Мы — добровольцы кризисного часа. Когда российская армия не могла входить, а русских стали убивать, как в Одессе, ополчение первой волны честно отработало свой этап. А потом начались другие веяния: Минский договор. Я думаю, что ни Стрелков, ни кто-либо из нас не был готов подписывать Минский договор. Для этого нужны были не пассионарии, а прагматики.
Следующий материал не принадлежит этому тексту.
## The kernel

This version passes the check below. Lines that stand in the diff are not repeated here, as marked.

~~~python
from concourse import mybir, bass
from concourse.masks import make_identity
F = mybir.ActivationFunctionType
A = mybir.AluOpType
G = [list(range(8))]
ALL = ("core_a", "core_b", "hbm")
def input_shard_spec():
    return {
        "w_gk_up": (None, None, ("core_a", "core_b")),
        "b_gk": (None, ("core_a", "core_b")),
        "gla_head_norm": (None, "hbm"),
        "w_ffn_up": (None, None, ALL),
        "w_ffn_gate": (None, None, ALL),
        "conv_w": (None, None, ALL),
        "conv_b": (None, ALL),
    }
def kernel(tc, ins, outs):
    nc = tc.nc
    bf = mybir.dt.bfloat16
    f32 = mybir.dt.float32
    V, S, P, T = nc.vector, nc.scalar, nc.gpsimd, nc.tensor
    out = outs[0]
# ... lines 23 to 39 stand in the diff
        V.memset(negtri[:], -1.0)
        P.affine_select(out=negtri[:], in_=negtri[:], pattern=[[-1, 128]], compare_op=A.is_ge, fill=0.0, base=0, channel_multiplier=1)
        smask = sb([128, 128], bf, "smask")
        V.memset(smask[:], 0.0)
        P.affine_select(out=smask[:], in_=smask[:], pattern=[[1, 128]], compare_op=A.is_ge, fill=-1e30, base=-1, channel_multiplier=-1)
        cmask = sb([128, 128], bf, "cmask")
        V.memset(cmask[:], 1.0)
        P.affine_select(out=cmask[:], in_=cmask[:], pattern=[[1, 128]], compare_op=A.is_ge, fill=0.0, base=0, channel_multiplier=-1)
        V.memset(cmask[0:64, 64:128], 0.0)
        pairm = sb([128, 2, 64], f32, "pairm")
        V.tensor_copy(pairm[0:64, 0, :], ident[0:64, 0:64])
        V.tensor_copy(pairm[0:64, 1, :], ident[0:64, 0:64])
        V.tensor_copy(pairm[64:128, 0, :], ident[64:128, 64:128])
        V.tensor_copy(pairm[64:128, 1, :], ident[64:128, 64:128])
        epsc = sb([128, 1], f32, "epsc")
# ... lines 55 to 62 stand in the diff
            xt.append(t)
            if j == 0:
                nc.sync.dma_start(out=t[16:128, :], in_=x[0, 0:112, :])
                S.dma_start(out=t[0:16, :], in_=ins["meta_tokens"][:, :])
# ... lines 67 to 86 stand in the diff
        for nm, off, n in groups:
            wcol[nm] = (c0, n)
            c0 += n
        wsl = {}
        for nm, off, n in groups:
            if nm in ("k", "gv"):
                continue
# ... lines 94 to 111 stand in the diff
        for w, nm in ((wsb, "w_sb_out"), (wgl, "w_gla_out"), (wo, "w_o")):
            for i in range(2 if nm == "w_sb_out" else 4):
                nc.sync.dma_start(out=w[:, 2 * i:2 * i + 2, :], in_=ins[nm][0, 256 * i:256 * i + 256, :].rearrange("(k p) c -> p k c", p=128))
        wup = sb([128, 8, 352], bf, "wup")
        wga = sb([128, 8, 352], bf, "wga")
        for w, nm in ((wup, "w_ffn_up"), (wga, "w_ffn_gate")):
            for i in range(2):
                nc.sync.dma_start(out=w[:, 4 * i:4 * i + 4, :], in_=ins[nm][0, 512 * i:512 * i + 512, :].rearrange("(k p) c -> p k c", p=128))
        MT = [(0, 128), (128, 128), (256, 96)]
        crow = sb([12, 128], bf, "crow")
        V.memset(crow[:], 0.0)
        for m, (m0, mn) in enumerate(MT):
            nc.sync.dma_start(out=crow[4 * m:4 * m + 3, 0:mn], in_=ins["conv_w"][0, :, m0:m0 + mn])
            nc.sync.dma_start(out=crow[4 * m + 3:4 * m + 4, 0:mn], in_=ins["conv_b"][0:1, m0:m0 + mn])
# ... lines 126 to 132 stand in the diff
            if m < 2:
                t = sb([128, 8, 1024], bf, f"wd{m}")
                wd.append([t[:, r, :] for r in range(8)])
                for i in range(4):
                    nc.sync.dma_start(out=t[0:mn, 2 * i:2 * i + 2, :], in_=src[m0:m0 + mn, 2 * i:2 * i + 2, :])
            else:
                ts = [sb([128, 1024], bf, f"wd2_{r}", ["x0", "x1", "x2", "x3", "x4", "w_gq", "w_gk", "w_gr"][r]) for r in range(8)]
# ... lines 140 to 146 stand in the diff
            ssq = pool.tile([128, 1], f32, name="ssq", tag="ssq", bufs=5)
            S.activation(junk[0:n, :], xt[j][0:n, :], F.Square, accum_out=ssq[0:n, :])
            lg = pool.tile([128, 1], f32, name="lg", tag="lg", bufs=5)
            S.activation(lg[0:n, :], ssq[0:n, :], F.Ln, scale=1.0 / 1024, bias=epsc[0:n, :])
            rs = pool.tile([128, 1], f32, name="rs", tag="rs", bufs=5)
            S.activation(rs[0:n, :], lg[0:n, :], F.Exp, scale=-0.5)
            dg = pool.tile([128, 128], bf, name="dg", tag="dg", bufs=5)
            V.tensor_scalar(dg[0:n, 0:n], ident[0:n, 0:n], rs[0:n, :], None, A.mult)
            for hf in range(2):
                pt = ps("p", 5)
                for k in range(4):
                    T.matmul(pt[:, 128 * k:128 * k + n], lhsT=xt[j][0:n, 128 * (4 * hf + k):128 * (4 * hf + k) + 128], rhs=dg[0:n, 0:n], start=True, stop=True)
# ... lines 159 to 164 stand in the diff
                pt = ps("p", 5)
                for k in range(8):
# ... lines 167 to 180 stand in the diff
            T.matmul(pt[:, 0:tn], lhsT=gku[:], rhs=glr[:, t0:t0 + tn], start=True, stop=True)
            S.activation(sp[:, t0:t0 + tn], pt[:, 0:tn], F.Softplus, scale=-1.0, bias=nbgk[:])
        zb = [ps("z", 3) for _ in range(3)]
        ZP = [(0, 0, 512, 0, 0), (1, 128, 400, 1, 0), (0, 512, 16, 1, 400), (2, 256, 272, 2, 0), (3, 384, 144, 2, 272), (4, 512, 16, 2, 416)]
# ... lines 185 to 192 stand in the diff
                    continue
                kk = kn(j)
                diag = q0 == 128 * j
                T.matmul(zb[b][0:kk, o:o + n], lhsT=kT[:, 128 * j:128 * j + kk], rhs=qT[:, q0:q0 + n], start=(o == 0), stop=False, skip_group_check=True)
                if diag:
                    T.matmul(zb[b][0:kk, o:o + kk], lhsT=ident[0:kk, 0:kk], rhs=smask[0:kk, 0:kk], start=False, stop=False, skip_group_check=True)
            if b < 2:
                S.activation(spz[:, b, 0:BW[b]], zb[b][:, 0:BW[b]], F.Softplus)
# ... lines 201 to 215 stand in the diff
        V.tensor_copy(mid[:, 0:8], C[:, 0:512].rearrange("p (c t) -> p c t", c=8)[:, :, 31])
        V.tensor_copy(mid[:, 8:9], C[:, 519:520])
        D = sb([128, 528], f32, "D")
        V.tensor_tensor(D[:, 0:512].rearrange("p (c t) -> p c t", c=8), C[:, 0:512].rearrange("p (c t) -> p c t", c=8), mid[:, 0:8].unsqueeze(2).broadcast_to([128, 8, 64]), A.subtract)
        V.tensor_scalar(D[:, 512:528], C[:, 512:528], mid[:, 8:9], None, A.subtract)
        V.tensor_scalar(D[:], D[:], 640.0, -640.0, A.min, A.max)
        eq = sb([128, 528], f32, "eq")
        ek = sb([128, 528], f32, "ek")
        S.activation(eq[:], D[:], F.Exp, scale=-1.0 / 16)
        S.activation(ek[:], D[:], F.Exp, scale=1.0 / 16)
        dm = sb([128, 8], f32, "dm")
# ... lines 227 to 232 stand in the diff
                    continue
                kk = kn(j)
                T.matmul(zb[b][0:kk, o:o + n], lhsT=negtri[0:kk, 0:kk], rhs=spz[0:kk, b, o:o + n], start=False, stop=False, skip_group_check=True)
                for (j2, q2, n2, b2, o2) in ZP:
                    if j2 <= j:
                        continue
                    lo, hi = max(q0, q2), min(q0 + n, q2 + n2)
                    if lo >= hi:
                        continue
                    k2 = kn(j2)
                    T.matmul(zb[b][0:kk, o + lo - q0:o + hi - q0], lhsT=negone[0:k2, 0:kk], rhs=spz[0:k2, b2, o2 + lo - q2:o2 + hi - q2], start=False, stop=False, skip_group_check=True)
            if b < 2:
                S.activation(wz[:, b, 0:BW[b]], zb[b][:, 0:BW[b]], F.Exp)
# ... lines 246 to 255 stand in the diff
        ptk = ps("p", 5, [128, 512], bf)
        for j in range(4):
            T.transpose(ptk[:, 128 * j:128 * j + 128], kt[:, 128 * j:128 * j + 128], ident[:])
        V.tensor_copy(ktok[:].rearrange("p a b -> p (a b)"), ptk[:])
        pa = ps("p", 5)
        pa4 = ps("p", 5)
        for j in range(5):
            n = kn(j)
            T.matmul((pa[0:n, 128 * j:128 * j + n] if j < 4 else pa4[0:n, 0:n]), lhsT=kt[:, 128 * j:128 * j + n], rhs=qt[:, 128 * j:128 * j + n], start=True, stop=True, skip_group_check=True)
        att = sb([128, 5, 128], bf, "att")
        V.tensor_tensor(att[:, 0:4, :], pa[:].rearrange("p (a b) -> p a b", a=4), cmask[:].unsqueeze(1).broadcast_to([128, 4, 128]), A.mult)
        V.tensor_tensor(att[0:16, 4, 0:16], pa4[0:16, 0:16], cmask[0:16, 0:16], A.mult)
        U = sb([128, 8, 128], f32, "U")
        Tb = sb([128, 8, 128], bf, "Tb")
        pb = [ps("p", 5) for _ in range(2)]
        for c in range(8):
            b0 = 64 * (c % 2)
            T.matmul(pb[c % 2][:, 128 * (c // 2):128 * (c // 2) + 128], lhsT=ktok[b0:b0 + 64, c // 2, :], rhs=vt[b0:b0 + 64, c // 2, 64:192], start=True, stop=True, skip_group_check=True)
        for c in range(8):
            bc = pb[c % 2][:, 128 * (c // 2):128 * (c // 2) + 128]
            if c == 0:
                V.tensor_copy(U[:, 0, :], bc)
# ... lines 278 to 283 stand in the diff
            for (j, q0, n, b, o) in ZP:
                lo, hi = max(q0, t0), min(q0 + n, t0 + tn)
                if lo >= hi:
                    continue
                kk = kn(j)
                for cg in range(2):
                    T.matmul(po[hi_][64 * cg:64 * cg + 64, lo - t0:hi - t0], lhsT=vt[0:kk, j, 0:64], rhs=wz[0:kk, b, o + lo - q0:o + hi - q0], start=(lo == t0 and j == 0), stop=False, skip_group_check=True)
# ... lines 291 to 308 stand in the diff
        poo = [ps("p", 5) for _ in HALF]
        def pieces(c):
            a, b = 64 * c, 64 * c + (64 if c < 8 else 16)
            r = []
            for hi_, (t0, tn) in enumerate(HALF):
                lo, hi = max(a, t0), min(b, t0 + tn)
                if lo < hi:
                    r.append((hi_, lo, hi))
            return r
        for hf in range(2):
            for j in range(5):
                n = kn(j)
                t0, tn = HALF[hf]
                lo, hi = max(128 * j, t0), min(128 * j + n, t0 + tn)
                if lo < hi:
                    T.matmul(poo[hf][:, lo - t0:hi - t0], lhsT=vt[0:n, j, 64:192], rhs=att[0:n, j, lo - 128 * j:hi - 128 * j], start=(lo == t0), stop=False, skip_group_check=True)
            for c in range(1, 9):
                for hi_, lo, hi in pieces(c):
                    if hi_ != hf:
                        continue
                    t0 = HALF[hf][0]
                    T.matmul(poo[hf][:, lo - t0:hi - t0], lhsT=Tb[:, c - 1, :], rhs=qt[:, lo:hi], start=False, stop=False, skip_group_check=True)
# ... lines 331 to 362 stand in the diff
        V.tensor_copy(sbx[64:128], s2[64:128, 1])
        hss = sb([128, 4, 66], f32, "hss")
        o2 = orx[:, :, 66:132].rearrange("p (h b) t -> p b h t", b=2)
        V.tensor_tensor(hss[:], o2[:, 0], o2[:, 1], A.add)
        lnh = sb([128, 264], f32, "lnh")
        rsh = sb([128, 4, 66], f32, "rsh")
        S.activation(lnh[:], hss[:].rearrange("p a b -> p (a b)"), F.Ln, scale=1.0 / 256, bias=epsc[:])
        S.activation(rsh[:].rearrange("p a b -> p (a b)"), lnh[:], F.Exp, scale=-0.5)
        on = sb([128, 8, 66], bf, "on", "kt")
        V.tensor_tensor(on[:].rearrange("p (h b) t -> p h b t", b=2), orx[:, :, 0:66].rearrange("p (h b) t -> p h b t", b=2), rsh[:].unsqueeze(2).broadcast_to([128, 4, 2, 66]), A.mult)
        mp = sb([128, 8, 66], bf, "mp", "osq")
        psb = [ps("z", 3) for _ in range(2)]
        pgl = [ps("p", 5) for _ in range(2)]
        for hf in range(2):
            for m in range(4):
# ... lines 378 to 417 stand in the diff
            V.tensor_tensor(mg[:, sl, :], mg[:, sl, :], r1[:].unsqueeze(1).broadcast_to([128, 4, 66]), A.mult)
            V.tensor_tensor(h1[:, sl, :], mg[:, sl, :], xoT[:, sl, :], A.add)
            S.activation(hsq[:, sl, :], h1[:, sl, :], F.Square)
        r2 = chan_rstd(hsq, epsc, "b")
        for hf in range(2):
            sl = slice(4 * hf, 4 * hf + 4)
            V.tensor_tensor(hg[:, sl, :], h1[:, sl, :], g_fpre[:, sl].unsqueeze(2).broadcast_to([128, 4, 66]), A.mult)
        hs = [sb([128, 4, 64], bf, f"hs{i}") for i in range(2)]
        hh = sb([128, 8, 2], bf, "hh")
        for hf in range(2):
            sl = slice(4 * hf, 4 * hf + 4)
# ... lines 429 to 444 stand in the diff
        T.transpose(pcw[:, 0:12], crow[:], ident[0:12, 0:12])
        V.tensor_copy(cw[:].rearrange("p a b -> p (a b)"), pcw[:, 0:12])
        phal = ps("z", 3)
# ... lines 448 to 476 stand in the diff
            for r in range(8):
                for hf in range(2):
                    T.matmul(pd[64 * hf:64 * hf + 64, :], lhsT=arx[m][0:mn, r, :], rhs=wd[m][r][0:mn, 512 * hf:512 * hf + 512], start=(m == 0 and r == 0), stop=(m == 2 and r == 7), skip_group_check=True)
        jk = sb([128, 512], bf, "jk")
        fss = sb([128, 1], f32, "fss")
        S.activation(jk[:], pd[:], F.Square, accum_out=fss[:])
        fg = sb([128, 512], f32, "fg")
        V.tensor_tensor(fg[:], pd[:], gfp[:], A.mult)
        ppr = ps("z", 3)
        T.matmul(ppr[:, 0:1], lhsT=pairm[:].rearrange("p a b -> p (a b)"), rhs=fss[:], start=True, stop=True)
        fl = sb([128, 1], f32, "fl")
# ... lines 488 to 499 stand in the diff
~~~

Все превратилось в обычную республику с обычными органами управления, с зарплатой в армии — никто уже не собирался идти на Киев, не говорил об объединении русских земель, о присоединении Новороссии: то, что всех грело в 2014 году, уже не поддерживалось ни в России, ни в Донецке. Ушла и православная составляющая. У нас каждый день в Донецке был крестный ход, это ушло. Сейчас это совсем другая ДНР. Мне об этом многие пишут и говорят.

Почему — это вопрос большой политики. Ключ от этой ситуации лежит не в Донецке, не в Киеве и даже не в Москве. Он лежит в Вашингтоне. Либо эти ребята добьются своего — распада России — либо поймут, что они надорвались на этом, и тогда закончится война на Украине.

Я думаю, что рано или поздно Россия объединится. Если устоит. Другой вопрос, это ни в коем случае не должно делаться военным путем. Нужно создать здесь, в РФ, такие условия, чтобы всем, отколотым от России частям, хотелось вернуться на свою историческую родину.